11th Circuit issues 2 new discrimination decisions. In August, 2010, I posted an entry entitled "The Case that Never Ends". Tyson was sued by Mr. Hithon, a black employee, alleging that the use of the word "boy" by his supervisor constituted racial harassment. The court previously held in favor of Tyson. Just last week, the 11th Circuit revisited this case, and reversed the prior decision, awarding Hithon $364,000. Interestingly, as the Republican Presidential primary season officially starts, one of the issues being discussed is judicial activism. The Atlanta Journal Constitution reports that the prior decision had been condemned by 11 civil rights pioneers, who had filed a brief with the court linking the use of the word "boy" to slavery. The court found that the use of the word "boy" in and of itself was not discrimination, but the facts surrounding the use of the word "boy" in this case was sufficient to find in favor of Mr. Hithon.

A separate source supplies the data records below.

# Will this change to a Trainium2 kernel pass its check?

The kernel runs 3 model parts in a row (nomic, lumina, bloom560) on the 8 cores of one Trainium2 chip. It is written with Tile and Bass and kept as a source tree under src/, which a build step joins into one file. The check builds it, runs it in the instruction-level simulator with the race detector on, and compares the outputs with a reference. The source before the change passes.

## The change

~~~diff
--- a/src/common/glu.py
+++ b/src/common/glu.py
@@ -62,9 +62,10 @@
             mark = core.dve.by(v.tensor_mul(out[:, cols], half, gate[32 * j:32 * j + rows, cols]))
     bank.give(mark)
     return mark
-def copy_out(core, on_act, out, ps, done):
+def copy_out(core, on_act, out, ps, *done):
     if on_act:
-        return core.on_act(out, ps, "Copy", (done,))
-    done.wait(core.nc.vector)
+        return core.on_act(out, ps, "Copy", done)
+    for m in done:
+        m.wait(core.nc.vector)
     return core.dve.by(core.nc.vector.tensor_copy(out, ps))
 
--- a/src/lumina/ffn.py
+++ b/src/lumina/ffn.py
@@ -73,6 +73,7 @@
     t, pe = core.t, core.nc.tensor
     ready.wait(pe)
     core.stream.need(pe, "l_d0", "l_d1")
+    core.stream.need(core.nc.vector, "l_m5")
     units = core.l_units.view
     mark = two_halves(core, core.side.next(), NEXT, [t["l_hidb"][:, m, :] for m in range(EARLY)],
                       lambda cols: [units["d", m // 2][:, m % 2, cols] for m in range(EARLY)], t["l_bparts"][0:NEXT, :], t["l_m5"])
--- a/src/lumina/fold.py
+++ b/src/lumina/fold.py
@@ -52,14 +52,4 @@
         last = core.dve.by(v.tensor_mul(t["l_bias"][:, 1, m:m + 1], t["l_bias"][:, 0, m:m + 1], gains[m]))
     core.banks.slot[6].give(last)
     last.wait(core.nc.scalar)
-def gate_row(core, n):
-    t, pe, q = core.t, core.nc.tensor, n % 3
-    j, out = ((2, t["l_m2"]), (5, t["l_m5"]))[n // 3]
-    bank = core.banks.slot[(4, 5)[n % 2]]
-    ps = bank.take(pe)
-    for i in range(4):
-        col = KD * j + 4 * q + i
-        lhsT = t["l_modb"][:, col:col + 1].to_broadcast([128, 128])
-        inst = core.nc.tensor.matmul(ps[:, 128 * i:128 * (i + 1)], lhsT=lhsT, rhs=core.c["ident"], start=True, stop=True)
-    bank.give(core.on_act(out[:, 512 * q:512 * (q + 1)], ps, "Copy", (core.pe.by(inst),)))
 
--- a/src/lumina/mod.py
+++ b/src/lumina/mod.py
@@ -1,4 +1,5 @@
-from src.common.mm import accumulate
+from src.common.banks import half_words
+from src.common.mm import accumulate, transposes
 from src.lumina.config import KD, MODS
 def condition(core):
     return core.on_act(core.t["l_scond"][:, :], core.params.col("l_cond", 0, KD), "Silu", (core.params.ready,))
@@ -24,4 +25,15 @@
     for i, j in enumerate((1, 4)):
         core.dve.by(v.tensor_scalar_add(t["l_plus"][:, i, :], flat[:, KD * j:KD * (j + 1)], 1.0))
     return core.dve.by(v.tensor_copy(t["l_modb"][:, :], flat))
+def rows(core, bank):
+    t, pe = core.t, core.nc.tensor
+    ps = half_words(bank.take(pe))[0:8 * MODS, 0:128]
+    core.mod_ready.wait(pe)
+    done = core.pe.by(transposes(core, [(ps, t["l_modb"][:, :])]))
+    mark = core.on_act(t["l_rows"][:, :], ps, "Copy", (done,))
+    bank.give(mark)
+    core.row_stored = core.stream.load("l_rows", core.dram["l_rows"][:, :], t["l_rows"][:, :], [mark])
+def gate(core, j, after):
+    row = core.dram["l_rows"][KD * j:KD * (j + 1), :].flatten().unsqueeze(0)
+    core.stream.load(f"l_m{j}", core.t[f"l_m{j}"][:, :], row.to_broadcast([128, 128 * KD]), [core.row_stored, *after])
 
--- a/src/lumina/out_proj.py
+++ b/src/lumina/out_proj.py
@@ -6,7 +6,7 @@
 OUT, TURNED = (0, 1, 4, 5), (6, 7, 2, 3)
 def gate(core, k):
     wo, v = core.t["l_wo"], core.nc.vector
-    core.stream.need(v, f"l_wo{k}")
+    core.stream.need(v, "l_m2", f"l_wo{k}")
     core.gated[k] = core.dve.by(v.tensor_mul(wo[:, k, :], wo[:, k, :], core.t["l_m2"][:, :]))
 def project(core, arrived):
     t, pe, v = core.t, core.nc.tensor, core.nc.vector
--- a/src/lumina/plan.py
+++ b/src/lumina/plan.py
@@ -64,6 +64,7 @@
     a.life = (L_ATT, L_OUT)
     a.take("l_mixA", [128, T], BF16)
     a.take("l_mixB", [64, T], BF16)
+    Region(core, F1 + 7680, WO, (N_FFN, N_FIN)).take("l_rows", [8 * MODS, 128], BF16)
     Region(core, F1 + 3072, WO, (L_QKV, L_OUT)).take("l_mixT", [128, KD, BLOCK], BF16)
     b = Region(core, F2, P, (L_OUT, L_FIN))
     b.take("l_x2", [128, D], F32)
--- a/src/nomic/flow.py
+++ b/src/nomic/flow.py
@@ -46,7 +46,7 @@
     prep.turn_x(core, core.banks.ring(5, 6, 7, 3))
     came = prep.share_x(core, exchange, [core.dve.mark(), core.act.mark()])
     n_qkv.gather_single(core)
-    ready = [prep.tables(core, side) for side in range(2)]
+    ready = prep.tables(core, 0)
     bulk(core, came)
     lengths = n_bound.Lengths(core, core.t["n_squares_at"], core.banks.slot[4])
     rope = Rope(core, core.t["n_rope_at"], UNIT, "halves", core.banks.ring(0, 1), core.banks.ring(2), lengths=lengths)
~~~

The 11th Circuit also issued a decision 2 weeks ago, in the case of Glenn v. Brumby, addressing harassment of an individual diagnosed with gender identity disorder. Mr. Glenn was born a biological male, and subsequently diagnoses with gender identity disorder. He/she began working for the Georgia General Assembly’s Office in 2005 as a male, but in the fall of 2007 advised his/her supervisor that he/she was undergoing a gender transformation and would be coming to work as a female. Glenn was subsequently discharged, and filed a claim alleging sex discrimination and discrimination based on her medical condition. The trial court granted summary judgment in favor of the employee on the sex discrimination claim, and in favor of the employer on the medical condition claim. On appeal, the 11th Circuit reversed the summary judgment in favor of the employer, and found that all persons, whether transgender or not, are protected from gender based discrimination by government agents, and that discriminating against someone on the basis of gender non-conformity constitutes sex based discrimination. It should be noted that the supervisor testified that "he fired Glenn because he considered it inappropriate for her to appear at work dressed as a woman and that he found it unsettling and unnatural that Glenn would appear wearing women’s clothing."

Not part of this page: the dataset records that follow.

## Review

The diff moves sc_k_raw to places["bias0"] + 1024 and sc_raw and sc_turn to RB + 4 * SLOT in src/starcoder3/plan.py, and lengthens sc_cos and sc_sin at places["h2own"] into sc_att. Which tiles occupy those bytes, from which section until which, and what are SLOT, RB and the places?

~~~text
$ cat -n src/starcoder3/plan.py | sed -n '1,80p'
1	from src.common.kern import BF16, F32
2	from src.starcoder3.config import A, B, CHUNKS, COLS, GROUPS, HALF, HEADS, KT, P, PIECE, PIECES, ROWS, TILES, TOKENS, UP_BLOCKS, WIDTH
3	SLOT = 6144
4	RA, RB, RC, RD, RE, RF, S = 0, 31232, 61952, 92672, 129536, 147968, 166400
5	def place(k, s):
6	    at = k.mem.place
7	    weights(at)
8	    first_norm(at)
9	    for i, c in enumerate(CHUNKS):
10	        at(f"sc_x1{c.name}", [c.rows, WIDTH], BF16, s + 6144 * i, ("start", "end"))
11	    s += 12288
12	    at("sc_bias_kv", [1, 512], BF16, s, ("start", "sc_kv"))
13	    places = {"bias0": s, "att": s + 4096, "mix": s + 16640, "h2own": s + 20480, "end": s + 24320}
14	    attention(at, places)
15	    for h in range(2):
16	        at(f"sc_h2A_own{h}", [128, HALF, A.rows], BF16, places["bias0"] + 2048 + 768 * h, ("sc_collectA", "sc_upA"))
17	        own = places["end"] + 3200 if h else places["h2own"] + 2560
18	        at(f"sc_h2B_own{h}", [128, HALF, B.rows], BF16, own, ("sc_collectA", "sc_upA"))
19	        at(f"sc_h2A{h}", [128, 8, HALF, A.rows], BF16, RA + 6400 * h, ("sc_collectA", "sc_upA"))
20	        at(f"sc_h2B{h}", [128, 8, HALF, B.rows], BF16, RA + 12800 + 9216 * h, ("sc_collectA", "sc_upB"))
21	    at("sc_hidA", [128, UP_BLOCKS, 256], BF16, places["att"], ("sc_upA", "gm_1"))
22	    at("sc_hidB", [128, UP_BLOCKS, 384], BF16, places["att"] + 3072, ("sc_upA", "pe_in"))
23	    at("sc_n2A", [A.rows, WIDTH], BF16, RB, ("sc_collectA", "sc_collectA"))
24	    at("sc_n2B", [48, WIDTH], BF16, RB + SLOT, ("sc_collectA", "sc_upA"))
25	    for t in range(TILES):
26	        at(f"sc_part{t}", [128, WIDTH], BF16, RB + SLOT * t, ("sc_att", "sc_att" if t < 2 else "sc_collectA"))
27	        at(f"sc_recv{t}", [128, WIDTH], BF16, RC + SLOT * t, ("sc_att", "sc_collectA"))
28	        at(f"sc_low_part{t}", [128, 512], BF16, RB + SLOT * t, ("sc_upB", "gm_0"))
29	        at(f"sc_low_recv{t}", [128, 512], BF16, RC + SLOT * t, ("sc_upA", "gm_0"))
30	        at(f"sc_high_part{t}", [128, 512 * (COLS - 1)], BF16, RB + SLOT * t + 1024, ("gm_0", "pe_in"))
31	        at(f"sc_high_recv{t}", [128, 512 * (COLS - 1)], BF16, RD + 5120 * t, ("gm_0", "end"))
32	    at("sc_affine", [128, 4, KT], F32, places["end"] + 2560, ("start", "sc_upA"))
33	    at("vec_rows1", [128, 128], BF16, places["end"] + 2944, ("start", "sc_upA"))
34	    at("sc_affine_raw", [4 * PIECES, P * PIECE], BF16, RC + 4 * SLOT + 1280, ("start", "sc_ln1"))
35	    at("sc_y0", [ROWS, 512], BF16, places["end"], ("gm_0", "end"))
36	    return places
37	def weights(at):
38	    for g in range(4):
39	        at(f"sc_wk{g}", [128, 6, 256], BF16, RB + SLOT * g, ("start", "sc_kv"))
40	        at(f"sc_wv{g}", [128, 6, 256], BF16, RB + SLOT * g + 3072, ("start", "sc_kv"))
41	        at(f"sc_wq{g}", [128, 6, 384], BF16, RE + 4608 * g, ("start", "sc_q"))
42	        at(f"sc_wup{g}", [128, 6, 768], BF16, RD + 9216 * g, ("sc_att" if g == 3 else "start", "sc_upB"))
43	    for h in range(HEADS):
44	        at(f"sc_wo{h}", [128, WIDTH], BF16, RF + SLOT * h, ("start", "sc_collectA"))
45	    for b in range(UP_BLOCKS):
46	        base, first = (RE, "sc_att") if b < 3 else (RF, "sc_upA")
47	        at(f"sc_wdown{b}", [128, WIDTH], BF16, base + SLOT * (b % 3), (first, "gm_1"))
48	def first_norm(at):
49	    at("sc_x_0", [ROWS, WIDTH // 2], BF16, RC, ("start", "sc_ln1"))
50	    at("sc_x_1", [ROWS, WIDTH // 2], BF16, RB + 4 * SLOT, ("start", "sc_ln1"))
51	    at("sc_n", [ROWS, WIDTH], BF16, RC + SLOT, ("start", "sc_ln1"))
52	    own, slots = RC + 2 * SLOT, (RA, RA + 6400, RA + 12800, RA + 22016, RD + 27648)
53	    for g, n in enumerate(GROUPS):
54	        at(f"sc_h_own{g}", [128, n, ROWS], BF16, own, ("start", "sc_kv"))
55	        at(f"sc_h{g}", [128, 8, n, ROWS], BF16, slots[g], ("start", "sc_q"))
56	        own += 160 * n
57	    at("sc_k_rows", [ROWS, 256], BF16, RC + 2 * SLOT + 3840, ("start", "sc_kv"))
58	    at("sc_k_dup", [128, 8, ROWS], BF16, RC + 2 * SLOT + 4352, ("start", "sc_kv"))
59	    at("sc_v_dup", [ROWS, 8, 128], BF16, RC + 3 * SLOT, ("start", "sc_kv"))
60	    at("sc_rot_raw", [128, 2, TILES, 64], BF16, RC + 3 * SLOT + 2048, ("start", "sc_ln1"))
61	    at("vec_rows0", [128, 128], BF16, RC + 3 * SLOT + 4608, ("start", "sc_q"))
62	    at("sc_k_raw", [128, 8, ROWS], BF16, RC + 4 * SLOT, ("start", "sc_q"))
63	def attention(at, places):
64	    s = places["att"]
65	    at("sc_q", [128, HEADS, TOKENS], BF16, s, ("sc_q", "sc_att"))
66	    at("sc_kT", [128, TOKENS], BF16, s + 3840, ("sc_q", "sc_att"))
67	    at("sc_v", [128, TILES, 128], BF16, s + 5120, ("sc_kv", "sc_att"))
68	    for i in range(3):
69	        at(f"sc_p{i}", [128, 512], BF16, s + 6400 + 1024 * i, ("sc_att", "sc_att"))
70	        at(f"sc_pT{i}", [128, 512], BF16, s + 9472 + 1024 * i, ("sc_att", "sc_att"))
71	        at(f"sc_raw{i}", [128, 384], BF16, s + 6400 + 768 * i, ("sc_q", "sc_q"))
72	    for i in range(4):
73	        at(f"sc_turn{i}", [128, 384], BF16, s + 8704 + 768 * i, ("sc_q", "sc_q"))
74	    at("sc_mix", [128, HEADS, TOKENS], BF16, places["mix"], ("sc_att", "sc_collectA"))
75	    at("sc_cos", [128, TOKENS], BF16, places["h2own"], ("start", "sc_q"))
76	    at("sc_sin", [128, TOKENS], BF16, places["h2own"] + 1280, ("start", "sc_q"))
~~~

Theft by Employees. 2 articles caught my attention today concerning theft by employees. This continues to be a problem for all employers. First, Al.com reports that Walter Skrobak, the former head security guard at the McCalla OfficeMax Powermax Facility, pleaded guilty to stealing over $600,000 of computer software. Between October 2008 and November 2010, he stole at least 1,600 units of computer software and sold them, via Pay Pal, to a party residing out of state for nearly $400,000.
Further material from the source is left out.